This week's UCU strike is a struggle against a higher education system that sees students pay more, workers get less - and a few at the top rake in the profits.

This week and until 4 December, members of the University and College Union (UCU) will take industrial action for eight continuous working days. Full-time lecturers, teachers on casual contracts, researchers, academic support staff, and other university workers are striking because the university system is broken, and because the last time that the UCU waged a national strike, in February and March 2018, the breaking was not fixed.
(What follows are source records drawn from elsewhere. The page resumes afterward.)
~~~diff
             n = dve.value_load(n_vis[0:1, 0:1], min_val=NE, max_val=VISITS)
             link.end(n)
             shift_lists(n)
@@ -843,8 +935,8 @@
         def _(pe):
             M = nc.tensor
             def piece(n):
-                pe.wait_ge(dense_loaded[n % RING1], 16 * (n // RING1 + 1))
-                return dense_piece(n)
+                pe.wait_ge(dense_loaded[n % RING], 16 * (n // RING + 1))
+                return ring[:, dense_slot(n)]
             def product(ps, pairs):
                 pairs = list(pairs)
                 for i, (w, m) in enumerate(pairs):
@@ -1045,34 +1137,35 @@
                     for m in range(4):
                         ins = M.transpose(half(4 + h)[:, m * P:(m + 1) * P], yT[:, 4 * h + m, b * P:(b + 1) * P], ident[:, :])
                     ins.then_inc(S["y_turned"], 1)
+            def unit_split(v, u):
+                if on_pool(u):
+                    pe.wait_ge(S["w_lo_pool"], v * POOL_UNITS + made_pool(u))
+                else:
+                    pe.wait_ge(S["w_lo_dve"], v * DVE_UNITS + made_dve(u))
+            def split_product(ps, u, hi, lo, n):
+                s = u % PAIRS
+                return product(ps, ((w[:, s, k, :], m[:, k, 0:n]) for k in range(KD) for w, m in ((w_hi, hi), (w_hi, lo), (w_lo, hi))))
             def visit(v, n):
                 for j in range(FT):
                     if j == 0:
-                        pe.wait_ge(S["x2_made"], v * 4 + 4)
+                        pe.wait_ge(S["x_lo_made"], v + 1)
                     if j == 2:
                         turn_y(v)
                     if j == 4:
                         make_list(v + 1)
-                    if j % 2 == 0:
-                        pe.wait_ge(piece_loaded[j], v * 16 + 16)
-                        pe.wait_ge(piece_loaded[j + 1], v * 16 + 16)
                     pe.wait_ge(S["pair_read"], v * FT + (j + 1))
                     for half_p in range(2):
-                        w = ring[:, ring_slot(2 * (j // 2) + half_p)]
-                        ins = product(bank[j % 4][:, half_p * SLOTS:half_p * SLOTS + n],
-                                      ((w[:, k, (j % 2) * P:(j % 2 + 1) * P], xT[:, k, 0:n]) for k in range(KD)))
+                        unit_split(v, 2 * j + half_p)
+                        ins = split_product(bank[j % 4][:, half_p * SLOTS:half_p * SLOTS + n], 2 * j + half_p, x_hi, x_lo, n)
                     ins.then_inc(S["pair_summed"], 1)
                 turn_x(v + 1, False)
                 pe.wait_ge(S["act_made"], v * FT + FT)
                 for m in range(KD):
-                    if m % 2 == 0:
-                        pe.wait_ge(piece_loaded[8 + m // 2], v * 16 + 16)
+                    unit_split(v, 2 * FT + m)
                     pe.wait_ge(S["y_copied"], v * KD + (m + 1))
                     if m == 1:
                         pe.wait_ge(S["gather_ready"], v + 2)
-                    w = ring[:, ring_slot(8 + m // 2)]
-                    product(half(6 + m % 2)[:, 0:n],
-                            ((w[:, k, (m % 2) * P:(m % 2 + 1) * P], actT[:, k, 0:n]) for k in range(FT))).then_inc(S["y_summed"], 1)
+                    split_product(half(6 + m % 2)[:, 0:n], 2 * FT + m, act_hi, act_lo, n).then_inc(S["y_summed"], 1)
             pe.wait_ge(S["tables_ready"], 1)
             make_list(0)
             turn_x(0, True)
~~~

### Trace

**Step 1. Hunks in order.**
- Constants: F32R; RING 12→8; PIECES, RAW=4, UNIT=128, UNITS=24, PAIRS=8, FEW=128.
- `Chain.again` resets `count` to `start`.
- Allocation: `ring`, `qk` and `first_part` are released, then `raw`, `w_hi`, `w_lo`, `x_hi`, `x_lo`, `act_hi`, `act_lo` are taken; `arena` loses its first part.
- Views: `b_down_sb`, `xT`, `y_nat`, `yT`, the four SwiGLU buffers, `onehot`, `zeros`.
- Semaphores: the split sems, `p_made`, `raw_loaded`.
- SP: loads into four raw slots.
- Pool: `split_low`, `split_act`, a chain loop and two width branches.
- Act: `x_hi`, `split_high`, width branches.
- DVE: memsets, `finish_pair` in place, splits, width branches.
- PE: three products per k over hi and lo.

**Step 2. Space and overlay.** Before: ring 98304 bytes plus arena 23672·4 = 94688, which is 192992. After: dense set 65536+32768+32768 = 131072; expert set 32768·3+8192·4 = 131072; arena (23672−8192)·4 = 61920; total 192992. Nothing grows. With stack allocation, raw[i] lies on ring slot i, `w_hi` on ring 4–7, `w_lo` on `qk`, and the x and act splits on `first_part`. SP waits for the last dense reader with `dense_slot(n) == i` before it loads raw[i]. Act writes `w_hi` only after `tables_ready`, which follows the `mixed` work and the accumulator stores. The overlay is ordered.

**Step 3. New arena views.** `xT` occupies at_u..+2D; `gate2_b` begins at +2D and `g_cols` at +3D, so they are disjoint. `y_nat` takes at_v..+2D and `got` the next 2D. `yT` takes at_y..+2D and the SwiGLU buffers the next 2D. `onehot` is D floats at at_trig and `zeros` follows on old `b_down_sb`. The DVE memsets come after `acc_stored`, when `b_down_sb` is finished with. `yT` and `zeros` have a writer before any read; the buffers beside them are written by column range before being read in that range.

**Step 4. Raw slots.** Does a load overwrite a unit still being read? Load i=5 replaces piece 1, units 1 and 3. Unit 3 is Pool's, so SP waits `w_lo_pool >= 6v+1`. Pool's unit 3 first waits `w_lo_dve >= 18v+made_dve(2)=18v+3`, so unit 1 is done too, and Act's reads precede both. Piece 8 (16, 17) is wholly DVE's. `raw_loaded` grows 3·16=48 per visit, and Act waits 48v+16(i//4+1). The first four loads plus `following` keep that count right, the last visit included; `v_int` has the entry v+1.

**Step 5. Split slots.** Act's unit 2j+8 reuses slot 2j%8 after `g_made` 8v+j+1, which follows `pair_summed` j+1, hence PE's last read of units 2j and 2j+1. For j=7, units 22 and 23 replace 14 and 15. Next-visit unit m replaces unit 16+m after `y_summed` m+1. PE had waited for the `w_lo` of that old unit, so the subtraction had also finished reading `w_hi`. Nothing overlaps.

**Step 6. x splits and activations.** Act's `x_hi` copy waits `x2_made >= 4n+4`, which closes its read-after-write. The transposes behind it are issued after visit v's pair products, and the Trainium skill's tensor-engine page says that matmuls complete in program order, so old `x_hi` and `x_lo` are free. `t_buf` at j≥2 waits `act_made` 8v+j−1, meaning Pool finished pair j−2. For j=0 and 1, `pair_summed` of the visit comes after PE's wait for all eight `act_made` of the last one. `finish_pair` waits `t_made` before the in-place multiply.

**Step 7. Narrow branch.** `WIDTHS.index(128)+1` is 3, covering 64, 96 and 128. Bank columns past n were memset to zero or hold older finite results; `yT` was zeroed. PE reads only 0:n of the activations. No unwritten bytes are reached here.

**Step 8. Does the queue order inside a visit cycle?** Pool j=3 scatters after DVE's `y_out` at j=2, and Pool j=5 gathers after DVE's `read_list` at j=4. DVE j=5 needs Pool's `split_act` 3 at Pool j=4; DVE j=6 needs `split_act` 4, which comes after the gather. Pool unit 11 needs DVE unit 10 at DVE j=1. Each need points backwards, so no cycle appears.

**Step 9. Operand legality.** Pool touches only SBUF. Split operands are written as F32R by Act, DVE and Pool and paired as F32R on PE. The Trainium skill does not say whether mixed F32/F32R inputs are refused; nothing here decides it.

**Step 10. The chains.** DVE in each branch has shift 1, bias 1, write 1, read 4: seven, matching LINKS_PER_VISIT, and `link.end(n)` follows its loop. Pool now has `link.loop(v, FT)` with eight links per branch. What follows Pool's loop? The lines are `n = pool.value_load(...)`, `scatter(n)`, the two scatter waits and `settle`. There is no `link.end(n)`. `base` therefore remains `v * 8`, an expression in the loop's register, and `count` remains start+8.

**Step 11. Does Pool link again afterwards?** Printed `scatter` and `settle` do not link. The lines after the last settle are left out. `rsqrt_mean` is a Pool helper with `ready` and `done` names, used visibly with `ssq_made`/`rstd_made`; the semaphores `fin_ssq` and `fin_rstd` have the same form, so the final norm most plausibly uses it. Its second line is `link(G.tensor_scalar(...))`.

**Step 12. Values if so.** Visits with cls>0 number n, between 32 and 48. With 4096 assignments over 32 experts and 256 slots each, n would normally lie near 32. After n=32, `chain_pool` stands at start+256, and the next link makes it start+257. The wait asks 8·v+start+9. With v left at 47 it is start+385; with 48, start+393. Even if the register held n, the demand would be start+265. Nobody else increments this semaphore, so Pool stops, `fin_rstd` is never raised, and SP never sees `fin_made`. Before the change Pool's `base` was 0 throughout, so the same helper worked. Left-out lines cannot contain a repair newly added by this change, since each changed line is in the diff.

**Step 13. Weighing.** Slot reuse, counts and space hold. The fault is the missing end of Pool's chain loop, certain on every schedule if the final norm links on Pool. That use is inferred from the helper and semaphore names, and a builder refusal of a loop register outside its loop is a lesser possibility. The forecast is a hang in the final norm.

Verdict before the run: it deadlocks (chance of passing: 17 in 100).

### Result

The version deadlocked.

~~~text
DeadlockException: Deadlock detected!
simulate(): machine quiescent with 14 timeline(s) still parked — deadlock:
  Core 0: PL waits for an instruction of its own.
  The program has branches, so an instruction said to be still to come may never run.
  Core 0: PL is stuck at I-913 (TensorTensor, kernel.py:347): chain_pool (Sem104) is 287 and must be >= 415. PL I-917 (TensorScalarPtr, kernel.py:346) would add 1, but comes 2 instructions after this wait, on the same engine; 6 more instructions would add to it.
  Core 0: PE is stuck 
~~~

Sixty universities face disruption. More than 40,000 UCU members are off the job. More than a million students may have at least some of their classes cancelled. If not for Conservative anti-union laws, which require a 50% turnout of affected members, these numbers would all be higher. This is no joke, and the scale of the strike is equalled only by the scale of the problems that plague higher education in the UK today.

These problems have found their way into the UCU’s demands. There is the déjà vu dispute about pensions: the 2018 strike occurred because university managers wanted to change the University Superannuation Scheme (USS) from a defined benefits scheme to a defined contributions scheme, making USS subscribers hundreds of thousands of pounds worse off. The 2018 strike forced employers to think again. But it didn’t resolve arguments over the valuation of the USS fund, an argument which determines whether or not contributions should rise, and benefits fall. This new strike has emerged out of the failure of the union and employers to agree to an alternative way forward.

Pay is another problem. The UCU estimates their members have lost about 20 percent in real terms in the past 10 years. They want a 3% rise in real pay to start to reverse that trend. At the same time, they want action from university managers on the increasing pressures of work across the university sector: academics pushed to write more papers, teach extra students, take on additional admin work, even as their pay declines. In at least one case these pressures have proved fatal. In 2018, a lecturer at Cardiff University took his own life when he could simply no longer cope with the stress. 

This new university strike is directed against a modern British disease, where workers work more to earn less. It’s also aimed against another aspect of that disease, the growth of job insecurity throughout the country. In the past 20 years, university managers have watched with folded arms as a growing proportion of academic staff have been shoved onto short-term contracts. Some estimates put the number of casualised academic staff as high as 170,000. The UCU wants those managers to commit to the only known cure for insecure work: secure work on a proper contract. 

The same applies to the clear differences in pay that still exist between men and women, between white and black and ethnic minority workers, and between those who are not disabled and those who are. These pay gaps have resisted all previous campaigns to stamp them out. The UCU wants universities to replace fine words and high-sounding aims about equality and diversity with action, and real results. 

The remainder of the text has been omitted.